Managing Vendor Risk
Privacy attorney David Holtzman of consultancy HITPrivacy LLC says New Jersey's settlement with CMI and SCI should serve as a reminder that despite the healthcare industry's overall move to digitize patient records, many organizations continue to produce and send by mail paper documents that contain PHI.
"The same vendor management practices that apply to managing how a vendor protects your data from a ransomware attack or other cybersecurity incident apply to contractors handling sensitive hard copy data," he says.
"Good vendor management practices call for a covered entity to work with their contractors to employ a risk-based strategy to assess the potential for compromise of data."
Other State Actions
The case against CMI and SCI is the second HIPAA-related settlement involving New Jersey's attorney general’s office so far this year.
Last month, Bruck and the state's Division of Consumer Affairs announced a $495,000 financial settlement and corrective action plan with Diamond Institute for Infertility and Menopause LLC related to a hacking incident reported in April 2017 that affected nearly 15,000 individuals.

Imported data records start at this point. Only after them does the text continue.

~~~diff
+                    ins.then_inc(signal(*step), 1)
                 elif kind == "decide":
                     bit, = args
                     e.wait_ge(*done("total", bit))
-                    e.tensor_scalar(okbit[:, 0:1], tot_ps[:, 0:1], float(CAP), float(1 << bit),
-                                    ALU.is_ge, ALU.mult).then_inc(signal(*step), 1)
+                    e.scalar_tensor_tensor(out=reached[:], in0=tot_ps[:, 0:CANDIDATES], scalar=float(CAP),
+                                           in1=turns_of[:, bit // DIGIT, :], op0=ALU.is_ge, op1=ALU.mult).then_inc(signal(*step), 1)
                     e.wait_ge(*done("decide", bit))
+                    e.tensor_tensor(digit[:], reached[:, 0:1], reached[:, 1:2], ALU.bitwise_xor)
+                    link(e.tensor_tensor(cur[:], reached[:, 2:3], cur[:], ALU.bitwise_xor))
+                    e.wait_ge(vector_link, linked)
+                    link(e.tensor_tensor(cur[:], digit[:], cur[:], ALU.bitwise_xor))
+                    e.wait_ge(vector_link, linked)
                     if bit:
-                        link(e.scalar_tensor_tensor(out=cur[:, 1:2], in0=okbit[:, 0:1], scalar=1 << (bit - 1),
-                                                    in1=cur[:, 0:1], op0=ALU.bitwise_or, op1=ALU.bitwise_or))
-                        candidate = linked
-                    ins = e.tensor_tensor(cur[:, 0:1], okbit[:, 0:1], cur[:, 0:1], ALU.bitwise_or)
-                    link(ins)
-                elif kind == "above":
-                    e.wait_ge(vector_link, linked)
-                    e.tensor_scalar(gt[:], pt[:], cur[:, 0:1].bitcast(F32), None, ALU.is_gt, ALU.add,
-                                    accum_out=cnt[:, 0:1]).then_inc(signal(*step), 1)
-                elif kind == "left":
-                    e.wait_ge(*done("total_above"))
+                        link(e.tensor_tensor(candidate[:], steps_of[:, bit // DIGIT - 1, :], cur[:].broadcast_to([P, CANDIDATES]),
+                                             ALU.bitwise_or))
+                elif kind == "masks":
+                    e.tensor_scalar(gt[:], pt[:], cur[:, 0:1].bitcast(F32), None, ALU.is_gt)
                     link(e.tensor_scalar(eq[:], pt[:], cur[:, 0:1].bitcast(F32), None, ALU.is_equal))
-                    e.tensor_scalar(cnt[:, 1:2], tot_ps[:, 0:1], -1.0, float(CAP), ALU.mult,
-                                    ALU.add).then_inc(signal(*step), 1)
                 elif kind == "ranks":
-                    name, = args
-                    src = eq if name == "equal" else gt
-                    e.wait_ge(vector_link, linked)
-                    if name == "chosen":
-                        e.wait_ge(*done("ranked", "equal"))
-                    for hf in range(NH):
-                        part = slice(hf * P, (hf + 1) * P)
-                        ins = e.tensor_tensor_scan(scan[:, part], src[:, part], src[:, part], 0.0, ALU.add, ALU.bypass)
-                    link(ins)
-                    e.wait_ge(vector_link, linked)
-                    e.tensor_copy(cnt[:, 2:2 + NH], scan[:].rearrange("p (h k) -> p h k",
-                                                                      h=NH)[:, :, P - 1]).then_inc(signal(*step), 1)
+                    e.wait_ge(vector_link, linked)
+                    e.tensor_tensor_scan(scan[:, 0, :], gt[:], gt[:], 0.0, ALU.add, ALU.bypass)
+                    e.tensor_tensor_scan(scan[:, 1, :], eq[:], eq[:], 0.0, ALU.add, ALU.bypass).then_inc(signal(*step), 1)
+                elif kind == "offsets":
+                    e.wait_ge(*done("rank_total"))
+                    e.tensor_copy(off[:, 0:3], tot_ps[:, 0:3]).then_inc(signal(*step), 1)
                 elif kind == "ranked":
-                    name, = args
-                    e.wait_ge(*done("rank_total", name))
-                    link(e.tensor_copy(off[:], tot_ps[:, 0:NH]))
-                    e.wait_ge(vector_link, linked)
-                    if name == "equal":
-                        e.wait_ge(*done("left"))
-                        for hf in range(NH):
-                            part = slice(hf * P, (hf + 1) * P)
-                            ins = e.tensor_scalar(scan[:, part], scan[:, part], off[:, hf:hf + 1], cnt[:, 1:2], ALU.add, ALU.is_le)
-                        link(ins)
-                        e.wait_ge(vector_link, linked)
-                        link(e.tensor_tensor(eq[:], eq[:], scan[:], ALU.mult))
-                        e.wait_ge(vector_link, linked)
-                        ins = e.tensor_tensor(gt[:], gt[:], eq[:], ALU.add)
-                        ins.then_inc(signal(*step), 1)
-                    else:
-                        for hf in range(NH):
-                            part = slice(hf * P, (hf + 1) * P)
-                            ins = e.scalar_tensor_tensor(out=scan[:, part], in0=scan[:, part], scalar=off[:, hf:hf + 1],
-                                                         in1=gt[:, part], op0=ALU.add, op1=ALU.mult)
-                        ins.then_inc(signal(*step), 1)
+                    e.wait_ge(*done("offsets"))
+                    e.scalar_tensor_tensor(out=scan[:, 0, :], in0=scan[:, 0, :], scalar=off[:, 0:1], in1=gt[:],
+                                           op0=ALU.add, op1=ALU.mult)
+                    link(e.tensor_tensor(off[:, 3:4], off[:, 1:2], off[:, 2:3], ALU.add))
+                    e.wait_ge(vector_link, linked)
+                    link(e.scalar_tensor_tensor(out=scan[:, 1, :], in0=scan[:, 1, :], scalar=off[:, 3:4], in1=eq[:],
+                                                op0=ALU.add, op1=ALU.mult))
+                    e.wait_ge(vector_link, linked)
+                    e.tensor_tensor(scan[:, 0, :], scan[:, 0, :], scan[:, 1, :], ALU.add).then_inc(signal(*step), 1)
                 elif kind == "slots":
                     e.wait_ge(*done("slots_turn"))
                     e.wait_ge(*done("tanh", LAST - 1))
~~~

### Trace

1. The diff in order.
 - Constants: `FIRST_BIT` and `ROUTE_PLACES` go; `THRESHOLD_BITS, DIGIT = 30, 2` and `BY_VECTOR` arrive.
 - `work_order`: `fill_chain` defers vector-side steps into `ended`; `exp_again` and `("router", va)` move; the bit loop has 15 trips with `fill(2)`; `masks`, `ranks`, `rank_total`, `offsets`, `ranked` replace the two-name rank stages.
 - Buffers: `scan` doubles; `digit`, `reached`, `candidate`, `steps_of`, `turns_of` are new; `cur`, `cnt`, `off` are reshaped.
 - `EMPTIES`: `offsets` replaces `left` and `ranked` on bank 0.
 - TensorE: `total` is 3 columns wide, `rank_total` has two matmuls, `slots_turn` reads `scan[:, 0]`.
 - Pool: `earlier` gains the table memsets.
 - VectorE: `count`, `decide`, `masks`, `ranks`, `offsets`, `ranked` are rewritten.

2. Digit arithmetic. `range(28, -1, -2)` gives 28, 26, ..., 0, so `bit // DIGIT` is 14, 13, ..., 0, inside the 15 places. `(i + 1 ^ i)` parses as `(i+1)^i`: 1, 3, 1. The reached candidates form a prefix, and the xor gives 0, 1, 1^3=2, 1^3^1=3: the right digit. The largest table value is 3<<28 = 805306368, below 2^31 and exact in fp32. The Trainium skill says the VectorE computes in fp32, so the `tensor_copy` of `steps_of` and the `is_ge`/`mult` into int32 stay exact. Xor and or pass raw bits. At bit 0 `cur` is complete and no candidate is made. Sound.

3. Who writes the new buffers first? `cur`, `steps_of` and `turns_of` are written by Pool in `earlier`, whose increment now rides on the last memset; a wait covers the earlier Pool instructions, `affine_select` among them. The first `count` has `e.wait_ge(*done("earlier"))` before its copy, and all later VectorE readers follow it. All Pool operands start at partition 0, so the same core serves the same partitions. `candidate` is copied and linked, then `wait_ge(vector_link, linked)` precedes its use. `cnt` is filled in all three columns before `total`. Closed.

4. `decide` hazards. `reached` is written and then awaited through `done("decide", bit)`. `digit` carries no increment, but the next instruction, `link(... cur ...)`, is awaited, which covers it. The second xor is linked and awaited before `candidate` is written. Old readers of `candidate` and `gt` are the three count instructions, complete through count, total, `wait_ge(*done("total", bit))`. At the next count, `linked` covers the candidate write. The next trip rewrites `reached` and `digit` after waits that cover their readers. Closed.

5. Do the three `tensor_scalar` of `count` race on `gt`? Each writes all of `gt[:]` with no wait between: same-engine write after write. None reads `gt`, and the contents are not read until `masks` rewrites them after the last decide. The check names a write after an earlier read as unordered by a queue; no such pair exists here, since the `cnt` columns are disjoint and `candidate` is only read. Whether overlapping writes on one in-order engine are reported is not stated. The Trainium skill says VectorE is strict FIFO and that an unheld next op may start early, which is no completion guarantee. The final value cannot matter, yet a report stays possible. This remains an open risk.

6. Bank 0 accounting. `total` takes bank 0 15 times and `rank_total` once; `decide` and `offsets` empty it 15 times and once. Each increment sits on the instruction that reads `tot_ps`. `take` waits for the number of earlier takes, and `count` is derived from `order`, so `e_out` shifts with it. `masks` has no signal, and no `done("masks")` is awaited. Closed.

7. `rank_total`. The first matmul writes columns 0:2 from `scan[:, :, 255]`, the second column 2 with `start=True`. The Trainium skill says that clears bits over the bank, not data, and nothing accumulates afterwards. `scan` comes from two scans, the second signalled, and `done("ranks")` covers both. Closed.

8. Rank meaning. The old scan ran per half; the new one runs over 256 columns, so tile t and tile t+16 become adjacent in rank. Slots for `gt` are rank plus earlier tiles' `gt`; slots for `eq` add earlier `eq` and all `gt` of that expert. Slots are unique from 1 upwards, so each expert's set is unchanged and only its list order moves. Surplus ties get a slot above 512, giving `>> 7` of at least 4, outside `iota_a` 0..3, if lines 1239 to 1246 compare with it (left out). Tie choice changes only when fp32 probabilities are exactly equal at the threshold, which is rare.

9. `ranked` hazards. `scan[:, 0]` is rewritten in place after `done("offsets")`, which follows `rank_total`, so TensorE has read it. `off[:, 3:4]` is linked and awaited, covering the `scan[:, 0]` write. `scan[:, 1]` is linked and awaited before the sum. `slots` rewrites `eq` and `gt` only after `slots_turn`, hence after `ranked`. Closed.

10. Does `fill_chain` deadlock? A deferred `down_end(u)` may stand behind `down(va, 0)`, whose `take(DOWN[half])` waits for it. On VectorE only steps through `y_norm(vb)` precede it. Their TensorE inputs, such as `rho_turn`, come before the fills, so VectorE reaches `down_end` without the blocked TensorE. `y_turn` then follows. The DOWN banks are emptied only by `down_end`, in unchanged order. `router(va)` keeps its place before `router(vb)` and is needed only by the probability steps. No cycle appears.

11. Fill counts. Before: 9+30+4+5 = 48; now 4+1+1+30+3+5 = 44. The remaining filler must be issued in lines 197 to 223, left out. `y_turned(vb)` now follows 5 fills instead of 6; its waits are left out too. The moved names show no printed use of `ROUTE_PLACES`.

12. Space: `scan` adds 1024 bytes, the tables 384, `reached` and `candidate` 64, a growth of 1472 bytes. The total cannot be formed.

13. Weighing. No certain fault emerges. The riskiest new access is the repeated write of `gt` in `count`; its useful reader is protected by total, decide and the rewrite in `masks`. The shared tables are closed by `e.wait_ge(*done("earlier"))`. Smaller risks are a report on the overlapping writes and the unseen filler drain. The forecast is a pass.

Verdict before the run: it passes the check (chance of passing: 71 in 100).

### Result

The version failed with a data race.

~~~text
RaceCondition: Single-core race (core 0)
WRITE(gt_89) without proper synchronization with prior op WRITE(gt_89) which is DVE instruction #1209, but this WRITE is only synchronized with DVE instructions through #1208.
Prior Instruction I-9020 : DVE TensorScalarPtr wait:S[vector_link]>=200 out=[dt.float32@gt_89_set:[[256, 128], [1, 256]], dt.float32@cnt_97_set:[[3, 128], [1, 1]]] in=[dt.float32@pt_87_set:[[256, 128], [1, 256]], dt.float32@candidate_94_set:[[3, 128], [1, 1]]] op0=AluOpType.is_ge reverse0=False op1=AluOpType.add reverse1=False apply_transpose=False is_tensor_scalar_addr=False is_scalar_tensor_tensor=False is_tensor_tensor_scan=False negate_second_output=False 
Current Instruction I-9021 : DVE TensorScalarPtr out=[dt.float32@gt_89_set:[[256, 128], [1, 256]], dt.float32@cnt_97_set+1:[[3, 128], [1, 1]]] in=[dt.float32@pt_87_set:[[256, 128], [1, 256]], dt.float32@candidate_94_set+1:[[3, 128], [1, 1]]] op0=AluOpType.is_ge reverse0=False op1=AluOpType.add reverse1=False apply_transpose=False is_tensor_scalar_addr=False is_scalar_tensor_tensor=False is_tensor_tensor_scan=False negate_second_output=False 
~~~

Also, in November 2020, former New Jersey Attorney General Gurbir Grewal and the state’s Division of Consumer Affairs slapped New Jersey-based Wakefern Food Corp. -the largest retailer-owned cooperative in the U.S. - and two of its associated ShopRite supermarket entities with a $235,000 financial settlement and corrective action plan in the aftermath of an incident that involving improperly discarded devices containing personal information of more than 9,700 state residents.
And in 2018, the attorneys general of New Jersey and New York each slapped health insurer EmblemHealth with state financial penalties in connection with a 2016 breach that exposed Social Security numbers on mailings to tens of thousands of plan members in both states.
"We are seeing some efforts by state AGs under HIPAA, but it has been pretty limited," Nahra notes. "I hope the states continue to have the level of sophistication that HHS OCR generally has in reviewing security incidents."